When I gave it to my wife, she read it and smiled. Then she looked at me and said, “This is nice, but what I really want to know is what you’re thinking.”

So I told her about standing in the card aisle. About how the words all felt like they belonged to a younger version of me. About how I loved her but didn’t know how to say it anymore without it sounding hollow.

She laughed. Not mean, but understanding. “You think I need the fancy words?” she said. “After forty-six years?”

That’s when I realized I’d been trying to force myself back into an old way of talking instead of finding a new one. The cards were asking me to perform a version of love I’d outgrown.

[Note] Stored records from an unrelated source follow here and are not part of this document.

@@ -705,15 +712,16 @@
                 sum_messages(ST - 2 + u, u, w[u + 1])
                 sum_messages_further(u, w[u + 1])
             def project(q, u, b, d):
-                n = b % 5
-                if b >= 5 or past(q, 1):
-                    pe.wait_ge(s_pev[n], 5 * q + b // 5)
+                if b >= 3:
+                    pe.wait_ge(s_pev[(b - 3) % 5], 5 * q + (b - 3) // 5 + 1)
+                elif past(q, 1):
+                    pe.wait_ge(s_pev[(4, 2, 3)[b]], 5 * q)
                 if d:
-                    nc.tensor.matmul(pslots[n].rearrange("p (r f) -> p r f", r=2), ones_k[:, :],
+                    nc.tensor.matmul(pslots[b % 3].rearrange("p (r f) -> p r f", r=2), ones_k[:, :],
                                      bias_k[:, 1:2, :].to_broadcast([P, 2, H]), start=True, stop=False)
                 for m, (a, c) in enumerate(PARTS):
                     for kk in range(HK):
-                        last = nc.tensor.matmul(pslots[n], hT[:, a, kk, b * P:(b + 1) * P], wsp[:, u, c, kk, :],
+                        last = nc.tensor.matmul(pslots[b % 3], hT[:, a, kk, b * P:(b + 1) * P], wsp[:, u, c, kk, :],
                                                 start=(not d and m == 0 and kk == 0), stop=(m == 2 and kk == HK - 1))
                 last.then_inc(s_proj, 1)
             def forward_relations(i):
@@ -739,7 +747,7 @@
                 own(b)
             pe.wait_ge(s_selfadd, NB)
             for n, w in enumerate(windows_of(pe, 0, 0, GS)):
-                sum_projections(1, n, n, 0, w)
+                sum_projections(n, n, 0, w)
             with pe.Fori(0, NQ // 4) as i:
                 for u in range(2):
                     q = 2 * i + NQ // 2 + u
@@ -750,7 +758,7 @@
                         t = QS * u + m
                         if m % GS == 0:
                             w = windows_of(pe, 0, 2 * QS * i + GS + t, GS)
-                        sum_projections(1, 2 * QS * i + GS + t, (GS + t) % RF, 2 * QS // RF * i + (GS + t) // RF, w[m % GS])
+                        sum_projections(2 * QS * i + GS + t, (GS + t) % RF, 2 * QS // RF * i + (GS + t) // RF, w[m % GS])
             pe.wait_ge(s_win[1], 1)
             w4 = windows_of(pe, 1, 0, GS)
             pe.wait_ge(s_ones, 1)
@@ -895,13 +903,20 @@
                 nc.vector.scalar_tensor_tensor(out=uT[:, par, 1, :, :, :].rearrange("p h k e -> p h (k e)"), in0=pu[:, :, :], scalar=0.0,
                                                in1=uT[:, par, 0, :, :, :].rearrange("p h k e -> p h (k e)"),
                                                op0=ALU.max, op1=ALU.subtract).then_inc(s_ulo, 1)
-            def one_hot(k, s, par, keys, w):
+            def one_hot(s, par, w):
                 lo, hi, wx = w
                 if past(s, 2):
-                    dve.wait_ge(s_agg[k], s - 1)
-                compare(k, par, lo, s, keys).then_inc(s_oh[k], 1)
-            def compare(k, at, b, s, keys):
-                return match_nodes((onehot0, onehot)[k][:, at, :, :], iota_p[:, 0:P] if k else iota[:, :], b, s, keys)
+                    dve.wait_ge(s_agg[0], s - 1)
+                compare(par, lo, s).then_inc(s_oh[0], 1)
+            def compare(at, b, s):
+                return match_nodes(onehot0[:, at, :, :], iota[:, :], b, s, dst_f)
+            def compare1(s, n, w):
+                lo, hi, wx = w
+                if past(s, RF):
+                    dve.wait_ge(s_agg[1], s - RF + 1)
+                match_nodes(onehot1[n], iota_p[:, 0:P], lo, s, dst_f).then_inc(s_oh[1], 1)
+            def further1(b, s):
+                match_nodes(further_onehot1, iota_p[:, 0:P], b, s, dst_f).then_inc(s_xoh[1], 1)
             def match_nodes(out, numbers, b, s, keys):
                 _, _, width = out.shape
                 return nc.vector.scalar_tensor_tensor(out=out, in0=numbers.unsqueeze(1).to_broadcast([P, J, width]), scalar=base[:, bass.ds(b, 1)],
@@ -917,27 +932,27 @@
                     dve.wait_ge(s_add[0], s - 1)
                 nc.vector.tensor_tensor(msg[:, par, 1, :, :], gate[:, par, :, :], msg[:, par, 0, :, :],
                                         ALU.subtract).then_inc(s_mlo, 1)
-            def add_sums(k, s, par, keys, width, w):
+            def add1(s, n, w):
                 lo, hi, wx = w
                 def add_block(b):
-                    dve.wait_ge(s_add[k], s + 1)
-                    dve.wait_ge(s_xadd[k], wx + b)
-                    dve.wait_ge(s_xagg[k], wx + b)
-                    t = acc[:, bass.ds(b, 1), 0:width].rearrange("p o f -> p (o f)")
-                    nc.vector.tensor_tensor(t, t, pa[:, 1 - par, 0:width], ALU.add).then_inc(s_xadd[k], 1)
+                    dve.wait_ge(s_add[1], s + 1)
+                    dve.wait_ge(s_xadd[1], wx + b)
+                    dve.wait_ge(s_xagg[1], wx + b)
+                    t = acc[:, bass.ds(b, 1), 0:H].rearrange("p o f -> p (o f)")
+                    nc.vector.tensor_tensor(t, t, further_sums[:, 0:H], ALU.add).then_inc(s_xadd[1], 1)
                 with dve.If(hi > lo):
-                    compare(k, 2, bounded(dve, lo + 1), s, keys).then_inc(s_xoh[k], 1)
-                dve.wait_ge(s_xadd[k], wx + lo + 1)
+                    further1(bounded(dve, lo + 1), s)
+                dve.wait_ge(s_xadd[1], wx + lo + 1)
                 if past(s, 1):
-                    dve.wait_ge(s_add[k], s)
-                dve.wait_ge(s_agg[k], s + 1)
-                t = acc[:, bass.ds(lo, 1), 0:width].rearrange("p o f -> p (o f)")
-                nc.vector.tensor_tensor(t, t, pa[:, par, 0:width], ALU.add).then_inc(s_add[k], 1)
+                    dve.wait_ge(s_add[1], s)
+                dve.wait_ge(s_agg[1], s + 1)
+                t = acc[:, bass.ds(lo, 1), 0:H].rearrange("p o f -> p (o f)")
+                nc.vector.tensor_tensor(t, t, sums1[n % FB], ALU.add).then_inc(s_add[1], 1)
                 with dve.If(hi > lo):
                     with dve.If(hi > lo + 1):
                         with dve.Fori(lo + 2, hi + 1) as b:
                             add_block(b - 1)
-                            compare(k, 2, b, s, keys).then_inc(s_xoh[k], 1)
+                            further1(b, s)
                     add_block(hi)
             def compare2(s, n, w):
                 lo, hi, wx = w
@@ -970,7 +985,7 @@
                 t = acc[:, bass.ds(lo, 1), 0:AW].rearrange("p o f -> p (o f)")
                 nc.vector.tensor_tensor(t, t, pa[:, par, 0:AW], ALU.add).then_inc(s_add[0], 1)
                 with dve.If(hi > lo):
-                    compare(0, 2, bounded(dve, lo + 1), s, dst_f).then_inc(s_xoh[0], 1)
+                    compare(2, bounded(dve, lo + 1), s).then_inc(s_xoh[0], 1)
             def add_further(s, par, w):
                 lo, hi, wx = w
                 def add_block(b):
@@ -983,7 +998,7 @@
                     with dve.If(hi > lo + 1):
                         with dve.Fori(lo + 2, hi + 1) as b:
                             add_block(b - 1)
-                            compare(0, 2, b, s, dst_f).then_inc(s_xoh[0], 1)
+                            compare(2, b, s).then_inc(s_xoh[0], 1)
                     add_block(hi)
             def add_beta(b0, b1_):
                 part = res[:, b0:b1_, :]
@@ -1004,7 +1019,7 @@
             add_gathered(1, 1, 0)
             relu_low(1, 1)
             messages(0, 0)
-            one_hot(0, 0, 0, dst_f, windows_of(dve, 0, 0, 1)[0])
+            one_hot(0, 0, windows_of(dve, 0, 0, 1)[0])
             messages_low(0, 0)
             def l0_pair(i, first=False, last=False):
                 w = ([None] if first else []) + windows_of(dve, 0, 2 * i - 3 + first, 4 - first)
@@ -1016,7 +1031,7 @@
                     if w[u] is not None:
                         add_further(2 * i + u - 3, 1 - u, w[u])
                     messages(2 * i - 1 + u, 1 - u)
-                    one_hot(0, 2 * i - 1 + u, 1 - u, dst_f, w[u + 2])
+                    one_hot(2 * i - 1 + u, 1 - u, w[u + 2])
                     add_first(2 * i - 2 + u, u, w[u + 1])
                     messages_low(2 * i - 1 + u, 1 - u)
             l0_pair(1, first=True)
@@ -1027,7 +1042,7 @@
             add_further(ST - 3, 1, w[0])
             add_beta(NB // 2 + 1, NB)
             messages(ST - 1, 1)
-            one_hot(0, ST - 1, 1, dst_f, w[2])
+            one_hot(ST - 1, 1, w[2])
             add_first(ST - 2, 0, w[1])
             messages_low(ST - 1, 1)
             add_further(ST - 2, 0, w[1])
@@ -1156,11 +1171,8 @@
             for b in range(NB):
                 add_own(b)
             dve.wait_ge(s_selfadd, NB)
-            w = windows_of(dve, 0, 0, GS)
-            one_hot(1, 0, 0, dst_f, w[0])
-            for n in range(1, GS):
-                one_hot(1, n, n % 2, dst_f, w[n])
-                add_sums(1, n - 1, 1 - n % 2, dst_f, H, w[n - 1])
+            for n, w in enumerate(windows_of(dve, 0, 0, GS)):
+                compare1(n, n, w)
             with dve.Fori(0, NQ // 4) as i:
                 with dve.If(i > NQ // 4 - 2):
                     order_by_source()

What my wife wanted wasn’t poetry. She wanted truth. Even if that truth was messy and uncertain and took twenty-five minutes in a card aisle to figure out.

Bottom line

I’m sixty-six years old, and I’m still learning how to talk about love. The easy words of youth are gone, replaced by something more complicated but maybe more real.

Those birthday cards assume love is simple. That you can sum it up in a few rhyming lines. But after forty-six years, love isn’t simple. It’s showing up. It’s staying. It’s standing in a card aisle, struggling to find words that match what you actually feel instead of what you think you should feel.

The version of me who could say those flowery things without thinking is gone. In his place is someone who has to work at it. Who has to check if the words are true. Who takes twenty-five minutes to buy a card because he wants to get it right.

Maybe that’s not romantic. But it’s honest. And after all this time, I think honest is what matters.